TASK OBJECTIVE:
Give back exactly the lines from the start of the listing to the line containing "375 lines of", inclusive, and nothing beyond them.

[Opening EXERCISE DATA section]

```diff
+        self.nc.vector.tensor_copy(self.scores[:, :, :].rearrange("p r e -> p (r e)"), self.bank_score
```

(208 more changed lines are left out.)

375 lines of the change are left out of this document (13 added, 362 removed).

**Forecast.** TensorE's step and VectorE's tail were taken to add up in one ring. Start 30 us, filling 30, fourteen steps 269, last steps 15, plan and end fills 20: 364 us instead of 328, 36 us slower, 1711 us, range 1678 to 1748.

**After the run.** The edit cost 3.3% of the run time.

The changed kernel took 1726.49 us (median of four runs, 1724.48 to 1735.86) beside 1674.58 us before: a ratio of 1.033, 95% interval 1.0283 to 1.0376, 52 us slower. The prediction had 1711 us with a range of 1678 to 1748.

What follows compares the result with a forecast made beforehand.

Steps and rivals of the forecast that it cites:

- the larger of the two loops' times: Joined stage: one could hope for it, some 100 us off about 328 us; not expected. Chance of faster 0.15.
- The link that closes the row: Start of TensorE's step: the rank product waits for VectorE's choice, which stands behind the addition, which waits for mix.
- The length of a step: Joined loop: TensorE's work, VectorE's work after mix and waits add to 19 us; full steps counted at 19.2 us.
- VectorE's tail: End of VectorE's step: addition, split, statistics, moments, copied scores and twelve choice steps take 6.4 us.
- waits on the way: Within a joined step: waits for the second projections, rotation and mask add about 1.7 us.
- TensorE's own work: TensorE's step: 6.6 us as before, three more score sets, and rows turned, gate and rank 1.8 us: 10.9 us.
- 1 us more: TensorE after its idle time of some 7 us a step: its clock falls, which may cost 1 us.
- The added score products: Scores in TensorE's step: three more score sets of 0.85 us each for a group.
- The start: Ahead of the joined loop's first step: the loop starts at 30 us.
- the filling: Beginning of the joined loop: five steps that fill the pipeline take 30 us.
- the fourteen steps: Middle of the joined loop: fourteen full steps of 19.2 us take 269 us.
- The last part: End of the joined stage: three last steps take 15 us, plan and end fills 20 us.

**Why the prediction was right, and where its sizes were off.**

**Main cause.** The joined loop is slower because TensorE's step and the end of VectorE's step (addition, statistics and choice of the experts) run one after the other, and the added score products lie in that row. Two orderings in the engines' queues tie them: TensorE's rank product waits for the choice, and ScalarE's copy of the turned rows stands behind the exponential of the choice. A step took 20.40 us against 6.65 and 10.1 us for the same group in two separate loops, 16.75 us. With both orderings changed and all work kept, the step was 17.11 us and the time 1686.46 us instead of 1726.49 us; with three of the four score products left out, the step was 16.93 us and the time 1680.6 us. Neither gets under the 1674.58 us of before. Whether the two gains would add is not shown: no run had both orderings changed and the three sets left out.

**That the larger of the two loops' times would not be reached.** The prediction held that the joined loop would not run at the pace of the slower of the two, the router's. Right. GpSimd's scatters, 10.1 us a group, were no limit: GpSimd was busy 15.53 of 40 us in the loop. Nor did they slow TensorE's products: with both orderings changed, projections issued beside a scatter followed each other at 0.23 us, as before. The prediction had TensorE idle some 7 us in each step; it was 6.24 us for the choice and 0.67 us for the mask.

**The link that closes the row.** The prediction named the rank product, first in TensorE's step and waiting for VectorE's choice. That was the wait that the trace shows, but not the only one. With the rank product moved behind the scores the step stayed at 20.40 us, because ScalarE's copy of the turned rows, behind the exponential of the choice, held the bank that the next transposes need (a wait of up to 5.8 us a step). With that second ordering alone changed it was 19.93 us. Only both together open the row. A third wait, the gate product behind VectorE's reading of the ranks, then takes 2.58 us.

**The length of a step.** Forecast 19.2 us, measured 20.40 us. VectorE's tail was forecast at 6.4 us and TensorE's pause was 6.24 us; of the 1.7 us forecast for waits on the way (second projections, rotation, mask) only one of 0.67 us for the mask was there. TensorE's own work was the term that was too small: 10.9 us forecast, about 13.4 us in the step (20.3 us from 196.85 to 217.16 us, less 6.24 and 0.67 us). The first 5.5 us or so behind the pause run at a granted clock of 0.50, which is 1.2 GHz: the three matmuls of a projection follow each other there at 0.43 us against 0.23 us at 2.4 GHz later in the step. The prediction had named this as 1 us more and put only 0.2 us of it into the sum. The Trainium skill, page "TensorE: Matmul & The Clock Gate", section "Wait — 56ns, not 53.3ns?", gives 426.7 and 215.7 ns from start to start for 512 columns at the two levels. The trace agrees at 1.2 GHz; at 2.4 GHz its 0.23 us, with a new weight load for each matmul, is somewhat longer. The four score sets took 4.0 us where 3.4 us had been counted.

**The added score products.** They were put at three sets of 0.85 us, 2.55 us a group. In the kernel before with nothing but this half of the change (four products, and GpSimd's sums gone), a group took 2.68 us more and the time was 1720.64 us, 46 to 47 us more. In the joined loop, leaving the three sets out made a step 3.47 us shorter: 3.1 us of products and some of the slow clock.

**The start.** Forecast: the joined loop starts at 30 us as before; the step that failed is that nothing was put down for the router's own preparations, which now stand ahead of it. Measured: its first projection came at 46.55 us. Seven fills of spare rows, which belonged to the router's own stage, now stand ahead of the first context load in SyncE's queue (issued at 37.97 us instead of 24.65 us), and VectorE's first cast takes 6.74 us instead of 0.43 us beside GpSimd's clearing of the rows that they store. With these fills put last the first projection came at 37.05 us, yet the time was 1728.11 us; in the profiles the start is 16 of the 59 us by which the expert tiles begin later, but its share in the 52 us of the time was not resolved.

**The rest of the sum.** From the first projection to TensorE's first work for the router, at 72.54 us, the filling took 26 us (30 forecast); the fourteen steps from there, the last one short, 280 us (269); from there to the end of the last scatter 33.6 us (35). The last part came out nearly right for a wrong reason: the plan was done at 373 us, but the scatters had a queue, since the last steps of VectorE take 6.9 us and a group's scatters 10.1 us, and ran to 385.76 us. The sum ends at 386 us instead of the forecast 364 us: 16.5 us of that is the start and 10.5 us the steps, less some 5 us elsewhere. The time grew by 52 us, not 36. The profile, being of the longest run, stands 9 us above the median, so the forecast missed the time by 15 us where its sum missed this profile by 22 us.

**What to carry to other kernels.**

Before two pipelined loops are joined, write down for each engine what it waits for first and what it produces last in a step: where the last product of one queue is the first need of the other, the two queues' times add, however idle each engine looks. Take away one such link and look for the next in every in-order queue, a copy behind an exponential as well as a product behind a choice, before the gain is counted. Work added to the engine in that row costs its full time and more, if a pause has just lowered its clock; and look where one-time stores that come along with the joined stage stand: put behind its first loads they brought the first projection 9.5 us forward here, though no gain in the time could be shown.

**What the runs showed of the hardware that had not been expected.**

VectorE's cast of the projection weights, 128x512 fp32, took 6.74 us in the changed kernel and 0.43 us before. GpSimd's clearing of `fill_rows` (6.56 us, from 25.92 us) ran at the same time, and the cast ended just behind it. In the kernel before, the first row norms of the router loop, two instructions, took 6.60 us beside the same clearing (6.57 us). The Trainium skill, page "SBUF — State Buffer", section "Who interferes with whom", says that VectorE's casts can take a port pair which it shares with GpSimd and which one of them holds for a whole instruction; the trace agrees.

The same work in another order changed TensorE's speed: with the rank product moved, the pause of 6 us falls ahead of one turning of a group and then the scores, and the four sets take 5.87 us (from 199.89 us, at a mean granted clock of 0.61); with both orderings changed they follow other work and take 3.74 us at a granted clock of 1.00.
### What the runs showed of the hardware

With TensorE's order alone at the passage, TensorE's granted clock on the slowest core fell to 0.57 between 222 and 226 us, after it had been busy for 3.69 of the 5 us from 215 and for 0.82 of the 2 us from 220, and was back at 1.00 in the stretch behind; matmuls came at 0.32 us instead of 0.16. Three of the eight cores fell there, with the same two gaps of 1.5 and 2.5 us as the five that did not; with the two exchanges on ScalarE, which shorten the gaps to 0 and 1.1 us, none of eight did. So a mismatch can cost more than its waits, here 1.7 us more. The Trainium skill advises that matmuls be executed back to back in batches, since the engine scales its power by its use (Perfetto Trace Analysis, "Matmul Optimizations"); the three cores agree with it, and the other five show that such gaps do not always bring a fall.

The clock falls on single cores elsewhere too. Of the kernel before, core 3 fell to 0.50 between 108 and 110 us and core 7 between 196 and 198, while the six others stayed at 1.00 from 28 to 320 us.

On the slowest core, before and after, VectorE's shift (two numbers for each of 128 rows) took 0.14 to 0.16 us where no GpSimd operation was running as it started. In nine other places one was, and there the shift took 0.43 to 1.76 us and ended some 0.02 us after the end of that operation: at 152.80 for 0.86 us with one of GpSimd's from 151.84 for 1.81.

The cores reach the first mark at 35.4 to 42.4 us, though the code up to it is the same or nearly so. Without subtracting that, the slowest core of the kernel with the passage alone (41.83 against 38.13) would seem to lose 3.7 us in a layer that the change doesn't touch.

[Closing EXERCISE DATA section]

WORKED SOLUTION:
```diff
+        self.nc.vector.tensor_copy(self.scores[:, :, :].rearrange("p r e -> p (r e)"), self.bank_score
```

(208 more changed lines are left out.)

375 lines of the change are left out of this document (13 added, 362 removed).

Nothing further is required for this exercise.